# TASK DIRECTIONS
Give, as a bare number, the count of lines below that contain "start".

# DATA RECORDS
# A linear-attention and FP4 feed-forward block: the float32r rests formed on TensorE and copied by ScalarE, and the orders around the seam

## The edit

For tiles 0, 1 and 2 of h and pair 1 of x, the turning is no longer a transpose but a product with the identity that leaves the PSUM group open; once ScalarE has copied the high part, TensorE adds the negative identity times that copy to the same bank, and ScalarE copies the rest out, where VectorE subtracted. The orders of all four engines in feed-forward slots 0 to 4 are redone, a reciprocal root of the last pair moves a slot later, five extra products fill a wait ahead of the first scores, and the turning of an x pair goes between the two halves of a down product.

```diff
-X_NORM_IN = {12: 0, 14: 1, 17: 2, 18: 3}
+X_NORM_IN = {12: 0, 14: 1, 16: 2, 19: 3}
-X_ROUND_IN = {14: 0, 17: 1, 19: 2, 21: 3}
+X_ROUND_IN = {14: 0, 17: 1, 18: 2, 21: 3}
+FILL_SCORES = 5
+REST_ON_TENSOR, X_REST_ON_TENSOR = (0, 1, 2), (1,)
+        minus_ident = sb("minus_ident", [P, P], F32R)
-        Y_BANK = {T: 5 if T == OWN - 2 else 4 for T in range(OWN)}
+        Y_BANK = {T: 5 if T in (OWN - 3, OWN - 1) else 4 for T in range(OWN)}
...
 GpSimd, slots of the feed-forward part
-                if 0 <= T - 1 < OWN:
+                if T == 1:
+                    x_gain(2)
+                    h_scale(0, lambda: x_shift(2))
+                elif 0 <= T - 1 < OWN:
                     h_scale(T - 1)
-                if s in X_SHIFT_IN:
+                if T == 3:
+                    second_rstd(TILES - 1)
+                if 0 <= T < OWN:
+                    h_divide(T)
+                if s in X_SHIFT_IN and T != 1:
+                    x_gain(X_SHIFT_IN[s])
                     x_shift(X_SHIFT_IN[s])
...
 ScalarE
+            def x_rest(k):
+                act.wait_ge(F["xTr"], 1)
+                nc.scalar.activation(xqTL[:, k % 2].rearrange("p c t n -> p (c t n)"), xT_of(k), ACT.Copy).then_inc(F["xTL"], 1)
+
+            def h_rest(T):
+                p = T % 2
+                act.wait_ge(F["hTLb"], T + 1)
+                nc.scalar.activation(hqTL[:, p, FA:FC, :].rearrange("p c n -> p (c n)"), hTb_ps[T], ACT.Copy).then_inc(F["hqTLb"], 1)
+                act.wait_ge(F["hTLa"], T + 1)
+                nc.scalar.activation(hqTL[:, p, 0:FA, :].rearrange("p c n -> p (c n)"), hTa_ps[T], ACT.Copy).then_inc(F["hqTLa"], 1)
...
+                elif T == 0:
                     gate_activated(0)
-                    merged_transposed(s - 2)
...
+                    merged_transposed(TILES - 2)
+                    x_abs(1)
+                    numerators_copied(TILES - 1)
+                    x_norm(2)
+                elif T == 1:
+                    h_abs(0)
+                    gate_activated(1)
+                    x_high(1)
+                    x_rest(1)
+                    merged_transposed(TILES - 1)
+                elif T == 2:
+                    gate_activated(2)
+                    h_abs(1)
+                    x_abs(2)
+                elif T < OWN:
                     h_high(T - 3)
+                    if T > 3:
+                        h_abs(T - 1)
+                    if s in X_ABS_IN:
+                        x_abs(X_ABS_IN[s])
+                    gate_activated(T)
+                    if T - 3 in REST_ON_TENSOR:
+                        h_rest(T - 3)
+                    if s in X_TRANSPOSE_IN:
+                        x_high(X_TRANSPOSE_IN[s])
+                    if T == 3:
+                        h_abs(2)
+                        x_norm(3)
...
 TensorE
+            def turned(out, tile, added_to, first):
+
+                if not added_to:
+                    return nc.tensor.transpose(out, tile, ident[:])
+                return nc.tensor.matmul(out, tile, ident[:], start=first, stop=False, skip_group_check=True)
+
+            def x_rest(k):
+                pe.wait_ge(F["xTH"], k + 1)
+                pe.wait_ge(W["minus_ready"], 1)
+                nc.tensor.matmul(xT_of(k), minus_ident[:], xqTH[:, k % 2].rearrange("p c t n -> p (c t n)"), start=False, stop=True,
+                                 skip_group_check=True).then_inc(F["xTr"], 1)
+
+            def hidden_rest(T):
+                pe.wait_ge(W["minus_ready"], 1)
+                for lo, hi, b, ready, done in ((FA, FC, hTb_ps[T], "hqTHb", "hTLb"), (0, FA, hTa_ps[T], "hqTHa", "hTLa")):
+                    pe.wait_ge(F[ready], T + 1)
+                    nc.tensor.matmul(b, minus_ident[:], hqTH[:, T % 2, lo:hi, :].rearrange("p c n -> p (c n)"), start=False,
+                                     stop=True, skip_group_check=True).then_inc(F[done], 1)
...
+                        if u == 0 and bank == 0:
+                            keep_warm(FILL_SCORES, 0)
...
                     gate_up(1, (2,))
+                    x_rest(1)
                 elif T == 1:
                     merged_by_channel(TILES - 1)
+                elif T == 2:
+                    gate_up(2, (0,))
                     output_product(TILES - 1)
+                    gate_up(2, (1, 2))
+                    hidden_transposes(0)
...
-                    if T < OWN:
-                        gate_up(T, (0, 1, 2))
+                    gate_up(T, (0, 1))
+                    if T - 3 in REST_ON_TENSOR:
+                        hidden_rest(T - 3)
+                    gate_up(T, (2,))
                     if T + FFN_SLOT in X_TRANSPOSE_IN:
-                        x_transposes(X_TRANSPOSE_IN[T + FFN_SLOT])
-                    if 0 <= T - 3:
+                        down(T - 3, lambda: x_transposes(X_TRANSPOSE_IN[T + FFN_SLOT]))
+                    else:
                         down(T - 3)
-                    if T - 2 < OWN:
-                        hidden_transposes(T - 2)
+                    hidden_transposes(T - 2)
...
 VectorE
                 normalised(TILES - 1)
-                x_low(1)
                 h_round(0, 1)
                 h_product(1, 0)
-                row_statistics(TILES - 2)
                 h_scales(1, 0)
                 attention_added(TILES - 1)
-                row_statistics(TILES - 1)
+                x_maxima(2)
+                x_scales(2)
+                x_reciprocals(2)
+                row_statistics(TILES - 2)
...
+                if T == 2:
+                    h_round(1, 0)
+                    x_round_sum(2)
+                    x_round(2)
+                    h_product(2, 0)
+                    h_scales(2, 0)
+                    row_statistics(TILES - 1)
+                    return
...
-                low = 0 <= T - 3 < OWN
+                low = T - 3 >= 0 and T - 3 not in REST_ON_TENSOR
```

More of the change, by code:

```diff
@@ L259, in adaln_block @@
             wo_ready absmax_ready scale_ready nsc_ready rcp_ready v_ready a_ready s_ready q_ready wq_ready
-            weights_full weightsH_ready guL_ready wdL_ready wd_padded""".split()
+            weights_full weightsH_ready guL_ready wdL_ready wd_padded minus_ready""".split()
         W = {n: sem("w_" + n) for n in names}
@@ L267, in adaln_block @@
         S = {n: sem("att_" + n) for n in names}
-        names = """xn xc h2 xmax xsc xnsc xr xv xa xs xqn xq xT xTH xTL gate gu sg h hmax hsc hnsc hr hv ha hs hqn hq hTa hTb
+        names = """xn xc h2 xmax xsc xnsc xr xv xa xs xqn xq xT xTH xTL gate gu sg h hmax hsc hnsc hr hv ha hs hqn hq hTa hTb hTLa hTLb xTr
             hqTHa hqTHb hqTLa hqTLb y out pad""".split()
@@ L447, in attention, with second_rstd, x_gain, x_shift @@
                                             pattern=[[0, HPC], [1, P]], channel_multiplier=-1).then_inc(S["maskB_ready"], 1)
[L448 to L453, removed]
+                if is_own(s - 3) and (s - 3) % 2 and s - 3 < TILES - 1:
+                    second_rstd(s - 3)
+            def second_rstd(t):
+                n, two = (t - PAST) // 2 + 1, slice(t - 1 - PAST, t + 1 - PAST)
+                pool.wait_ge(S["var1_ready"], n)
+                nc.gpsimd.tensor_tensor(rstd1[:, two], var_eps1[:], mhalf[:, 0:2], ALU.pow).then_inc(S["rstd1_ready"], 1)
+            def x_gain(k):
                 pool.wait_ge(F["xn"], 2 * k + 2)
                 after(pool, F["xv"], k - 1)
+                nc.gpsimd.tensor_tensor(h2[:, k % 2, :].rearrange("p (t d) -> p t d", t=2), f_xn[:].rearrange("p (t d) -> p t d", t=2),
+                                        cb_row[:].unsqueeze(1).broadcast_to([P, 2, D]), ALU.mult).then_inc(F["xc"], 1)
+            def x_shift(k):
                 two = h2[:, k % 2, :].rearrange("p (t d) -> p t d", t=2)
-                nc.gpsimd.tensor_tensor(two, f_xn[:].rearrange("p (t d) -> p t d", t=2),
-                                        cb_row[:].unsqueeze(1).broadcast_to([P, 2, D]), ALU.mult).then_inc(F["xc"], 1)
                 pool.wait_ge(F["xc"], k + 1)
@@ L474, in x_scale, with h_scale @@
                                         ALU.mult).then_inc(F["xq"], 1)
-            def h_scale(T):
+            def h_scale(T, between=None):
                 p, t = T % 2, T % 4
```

# TASK ANSWER
3